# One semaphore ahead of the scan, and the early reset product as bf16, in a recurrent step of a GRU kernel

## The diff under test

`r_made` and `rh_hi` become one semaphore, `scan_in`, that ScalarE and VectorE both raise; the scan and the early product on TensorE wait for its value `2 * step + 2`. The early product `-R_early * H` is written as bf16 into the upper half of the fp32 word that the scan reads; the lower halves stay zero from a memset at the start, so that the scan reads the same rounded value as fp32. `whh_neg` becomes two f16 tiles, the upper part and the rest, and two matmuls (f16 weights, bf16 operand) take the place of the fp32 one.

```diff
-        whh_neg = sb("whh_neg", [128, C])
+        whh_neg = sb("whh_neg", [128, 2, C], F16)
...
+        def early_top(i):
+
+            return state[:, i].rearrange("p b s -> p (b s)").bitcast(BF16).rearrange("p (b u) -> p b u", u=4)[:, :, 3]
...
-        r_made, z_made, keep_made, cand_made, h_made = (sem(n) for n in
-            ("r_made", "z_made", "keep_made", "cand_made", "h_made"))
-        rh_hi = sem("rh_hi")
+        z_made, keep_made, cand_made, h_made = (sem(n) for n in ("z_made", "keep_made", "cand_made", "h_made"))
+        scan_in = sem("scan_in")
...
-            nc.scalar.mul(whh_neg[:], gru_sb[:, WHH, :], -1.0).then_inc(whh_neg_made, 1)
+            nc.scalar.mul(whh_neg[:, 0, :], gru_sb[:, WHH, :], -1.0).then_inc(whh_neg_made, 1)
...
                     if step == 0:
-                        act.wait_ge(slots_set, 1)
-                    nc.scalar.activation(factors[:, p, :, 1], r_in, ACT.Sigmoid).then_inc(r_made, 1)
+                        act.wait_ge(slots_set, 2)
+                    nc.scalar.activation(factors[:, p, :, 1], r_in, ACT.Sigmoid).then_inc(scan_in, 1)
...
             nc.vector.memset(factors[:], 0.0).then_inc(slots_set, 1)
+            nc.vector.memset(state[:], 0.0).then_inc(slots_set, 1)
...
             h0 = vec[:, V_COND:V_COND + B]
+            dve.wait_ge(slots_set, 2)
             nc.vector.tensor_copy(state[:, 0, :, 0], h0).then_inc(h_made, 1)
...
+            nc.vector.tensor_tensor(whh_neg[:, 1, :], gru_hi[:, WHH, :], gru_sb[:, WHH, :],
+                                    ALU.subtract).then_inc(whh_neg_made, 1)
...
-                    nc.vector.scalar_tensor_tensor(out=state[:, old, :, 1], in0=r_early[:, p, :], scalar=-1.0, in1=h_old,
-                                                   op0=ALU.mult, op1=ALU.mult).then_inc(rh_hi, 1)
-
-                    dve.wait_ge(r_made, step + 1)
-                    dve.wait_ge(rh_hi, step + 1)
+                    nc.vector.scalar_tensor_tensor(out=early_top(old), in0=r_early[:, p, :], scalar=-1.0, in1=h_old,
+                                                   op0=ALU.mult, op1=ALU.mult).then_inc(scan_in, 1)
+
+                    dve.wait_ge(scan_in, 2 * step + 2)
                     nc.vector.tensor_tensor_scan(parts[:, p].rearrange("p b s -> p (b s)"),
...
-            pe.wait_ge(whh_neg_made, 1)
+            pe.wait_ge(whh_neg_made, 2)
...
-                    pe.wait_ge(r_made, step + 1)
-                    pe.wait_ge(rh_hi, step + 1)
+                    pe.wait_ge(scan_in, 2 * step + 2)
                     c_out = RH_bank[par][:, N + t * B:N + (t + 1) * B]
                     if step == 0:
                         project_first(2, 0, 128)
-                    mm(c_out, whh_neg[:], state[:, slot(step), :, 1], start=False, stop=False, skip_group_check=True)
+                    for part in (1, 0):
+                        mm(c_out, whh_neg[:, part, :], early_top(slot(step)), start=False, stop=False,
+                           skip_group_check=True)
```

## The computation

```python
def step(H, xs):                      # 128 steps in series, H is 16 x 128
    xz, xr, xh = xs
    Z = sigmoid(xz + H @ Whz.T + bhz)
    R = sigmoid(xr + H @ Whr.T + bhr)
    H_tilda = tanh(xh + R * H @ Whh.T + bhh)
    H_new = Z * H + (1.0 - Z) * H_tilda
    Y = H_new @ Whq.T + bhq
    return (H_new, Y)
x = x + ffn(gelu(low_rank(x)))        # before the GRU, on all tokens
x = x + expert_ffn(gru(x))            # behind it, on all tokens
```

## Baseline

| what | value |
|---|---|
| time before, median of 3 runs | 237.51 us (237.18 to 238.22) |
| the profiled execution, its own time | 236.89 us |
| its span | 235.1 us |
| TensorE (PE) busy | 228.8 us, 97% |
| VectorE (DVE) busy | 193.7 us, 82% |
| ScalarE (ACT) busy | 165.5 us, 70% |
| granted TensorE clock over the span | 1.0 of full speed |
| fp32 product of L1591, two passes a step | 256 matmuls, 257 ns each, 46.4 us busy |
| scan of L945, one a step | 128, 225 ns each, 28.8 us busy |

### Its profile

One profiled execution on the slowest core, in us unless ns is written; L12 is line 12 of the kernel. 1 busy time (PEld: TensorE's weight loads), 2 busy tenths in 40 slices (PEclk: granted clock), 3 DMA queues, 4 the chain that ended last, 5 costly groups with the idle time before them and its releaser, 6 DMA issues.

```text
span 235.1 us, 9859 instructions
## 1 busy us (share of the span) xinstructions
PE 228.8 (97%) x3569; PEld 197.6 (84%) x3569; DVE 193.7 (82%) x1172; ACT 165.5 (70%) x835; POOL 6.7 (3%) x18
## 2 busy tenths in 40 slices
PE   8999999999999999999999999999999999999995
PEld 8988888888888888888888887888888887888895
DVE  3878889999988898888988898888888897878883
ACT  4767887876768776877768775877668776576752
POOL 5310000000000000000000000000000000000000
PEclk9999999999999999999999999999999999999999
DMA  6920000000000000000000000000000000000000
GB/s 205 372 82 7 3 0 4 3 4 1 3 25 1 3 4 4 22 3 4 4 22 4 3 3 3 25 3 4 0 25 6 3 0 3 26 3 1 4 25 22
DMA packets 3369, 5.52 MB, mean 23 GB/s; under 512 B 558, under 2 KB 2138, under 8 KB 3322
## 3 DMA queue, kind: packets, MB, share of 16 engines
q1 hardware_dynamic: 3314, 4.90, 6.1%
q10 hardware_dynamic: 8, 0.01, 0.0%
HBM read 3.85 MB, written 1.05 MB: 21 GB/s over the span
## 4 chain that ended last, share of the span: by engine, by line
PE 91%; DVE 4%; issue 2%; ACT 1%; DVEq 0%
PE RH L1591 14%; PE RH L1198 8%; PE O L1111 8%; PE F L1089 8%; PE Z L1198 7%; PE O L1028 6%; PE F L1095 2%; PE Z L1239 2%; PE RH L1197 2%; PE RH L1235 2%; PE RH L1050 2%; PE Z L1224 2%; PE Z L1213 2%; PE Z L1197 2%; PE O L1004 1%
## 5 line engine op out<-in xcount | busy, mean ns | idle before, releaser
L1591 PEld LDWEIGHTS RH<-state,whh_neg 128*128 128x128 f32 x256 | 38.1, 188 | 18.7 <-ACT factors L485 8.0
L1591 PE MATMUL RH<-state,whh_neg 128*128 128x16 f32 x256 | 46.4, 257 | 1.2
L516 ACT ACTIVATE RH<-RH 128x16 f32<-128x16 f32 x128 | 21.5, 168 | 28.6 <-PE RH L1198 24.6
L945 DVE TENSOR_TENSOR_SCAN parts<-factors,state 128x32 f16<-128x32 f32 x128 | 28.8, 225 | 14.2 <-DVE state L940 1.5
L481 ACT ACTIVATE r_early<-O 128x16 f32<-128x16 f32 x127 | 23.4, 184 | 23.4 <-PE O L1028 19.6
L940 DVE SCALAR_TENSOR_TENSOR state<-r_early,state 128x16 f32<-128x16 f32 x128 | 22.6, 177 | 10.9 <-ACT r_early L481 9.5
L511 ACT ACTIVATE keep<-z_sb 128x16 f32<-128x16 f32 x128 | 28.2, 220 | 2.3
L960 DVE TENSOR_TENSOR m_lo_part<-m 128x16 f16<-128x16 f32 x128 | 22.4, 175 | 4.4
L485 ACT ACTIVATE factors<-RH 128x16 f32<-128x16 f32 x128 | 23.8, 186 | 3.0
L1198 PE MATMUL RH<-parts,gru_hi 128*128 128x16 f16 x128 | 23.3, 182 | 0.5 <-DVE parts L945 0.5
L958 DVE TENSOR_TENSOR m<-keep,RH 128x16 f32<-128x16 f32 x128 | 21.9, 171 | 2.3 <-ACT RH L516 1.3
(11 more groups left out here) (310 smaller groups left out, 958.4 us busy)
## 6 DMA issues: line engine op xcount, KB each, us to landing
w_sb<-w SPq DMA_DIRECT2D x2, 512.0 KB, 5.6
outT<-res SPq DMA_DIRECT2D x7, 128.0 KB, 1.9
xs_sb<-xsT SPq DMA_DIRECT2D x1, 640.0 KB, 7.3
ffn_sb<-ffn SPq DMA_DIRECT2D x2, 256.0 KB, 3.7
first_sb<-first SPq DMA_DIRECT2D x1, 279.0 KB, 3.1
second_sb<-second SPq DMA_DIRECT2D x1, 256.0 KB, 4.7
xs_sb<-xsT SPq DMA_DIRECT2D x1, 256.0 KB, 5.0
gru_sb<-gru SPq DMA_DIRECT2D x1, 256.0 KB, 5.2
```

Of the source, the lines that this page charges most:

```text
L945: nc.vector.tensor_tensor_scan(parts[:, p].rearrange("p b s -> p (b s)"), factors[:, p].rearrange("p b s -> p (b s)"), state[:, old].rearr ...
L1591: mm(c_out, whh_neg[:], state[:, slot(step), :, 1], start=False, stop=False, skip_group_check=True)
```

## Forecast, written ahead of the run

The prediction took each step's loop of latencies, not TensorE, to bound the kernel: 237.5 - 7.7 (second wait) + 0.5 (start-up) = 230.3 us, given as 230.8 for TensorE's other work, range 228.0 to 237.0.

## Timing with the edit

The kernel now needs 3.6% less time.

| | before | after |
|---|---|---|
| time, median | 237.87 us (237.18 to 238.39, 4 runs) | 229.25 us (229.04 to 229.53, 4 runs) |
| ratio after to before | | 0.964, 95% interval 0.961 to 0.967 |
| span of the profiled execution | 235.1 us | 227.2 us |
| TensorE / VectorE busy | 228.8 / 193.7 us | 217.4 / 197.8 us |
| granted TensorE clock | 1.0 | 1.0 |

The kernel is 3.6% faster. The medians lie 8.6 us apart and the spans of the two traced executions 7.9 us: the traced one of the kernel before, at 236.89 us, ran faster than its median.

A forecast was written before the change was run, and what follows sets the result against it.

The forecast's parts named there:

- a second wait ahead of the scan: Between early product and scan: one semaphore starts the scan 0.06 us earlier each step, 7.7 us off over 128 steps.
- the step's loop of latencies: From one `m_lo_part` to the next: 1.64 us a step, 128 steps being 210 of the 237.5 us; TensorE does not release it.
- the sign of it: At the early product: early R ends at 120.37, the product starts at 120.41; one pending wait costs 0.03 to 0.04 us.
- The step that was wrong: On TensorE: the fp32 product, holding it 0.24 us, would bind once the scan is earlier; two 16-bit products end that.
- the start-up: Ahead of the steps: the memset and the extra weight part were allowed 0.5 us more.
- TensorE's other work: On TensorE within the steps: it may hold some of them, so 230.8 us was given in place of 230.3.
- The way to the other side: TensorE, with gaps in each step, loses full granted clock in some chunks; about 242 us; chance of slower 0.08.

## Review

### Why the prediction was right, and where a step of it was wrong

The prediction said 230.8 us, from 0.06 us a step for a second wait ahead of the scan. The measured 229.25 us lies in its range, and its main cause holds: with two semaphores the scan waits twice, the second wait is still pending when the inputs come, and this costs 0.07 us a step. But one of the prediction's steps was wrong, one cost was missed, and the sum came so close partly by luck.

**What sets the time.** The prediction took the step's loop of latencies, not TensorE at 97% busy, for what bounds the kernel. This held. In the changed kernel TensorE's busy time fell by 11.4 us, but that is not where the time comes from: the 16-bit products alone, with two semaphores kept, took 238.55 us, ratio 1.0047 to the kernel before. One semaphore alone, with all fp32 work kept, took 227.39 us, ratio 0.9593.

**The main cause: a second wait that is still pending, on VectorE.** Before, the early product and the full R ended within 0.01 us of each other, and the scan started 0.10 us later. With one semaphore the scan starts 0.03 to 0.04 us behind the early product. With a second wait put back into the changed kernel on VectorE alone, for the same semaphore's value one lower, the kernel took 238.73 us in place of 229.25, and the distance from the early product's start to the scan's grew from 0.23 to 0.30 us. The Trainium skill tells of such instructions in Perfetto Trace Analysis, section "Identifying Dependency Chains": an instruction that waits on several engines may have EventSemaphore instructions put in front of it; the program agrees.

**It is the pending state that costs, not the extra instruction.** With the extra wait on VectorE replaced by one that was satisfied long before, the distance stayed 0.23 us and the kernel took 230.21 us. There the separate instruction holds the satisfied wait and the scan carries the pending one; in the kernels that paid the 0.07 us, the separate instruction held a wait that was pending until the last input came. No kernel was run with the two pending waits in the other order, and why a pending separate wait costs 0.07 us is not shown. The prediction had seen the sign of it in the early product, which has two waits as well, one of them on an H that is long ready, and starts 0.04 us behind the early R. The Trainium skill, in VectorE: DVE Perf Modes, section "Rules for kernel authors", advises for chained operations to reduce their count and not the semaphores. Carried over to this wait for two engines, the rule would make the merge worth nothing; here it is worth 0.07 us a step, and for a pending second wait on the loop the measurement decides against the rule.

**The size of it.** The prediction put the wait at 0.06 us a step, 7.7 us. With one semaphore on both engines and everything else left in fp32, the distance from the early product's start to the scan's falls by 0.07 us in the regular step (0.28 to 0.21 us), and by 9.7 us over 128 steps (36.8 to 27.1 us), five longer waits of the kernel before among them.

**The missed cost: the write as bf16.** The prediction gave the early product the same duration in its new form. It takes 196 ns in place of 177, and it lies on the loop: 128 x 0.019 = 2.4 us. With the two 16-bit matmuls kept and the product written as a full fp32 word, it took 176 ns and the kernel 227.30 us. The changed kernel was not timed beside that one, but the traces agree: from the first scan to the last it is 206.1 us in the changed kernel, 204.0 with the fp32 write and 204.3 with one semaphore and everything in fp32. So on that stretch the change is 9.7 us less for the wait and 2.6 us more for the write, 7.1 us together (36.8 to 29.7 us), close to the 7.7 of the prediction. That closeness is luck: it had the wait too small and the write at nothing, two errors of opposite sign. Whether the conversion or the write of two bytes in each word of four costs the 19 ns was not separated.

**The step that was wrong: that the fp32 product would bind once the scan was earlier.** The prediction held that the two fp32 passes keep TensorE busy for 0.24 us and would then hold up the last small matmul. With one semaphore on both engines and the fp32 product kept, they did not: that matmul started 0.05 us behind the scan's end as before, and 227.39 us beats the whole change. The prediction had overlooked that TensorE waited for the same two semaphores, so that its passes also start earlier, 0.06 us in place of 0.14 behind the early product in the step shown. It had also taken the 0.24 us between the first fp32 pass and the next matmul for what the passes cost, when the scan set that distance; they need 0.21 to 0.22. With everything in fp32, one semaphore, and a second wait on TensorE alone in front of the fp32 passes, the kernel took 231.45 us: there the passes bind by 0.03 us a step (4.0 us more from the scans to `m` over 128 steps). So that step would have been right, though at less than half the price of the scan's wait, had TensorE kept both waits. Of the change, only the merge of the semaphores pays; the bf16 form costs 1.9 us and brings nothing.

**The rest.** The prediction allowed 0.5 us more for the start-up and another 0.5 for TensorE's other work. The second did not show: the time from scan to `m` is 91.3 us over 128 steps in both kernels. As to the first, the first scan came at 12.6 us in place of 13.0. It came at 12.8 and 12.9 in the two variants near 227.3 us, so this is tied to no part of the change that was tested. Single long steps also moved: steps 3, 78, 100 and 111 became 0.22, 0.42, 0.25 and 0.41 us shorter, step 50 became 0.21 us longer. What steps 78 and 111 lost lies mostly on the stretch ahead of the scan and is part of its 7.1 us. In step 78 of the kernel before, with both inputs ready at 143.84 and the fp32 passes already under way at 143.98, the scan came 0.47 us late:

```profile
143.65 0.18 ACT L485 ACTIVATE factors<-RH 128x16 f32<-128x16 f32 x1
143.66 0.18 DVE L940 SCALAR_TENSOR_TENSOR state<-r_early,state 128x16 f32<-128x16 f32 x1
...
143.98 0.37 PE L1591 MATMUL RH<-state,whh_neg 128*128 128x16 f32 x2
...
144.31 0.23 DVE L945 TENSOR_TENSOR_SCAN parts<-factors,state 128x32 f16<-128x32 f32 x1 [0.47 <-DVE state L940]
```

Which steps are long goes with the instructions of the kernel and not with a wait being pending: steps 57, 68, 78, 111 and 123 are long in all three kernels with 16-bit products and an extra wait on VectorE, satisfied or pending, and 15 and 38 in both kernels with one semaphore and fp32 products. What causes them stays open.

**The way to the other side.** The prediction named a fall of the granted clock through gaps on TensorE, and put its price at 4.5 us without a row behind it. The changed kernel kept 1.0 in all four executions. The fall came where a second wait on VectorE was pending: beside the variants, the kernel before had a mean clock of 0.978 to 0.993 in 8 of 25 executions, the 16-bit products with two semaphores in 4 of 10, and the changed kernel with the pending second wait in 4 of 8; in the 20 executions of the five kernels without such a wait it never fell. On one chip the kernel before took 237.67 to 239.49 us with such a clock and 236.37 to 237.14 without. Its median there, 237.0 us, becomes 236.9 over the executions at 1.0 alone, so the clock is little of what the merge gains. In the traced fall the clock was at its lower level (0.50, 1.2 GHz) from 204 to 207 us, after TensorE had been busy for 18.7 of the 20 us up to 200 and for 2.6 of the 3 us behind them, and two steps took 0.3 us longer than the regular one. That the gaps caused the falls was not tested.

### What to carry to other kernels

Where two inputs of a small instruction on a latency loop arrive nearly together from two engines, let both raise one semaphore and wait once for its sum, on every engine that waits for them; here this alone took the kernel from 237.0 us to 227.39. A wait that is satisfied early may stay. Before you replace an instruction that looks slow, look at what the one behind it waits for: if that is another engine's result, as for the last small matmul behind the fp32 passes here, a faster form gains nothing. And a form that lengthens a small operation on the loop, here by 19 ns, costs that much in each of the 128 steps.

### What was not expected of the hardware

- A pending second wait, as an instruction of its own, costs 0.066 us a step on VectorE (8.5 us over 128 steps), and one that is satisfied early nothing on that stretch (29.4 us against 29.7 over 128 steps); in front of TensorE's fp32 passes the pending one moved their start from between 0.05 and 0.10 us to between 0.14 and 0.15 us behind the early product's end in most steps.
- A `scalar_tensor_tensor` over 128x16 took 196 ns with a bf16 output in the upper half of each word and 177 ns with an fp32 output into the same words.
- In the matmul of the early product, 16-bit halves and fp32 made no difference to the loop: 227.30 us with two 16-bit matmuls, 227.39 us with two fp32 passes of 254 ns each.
————————
_TASK PROMPT_
The range runs from the line above containing "Where two inputs" to the line containing "### What was not expected of the hardware", inclusive. Restate those lines word for word and no others.

_WRITTEN RESPONSE_
Where two inputs of a small instruction on a latency loop arrive nearly together from two engines, let both raise one semaphore and wait once for its sum, on every engine that waits for them; here this alone took the kernel from 237.0 us to 227.39. A wait that is satisfied early may stay. Before you replace an instruction that looks slow, look at what the one behind it waits for: if that is another engine's result, as for the last small matmul behind the fp32 passes here, a faster form gains nothing. And a form that lengthens a small operation on the loop, here by 19 ns, costs that much in each of the 128 steps.

### What was not expected of the hardware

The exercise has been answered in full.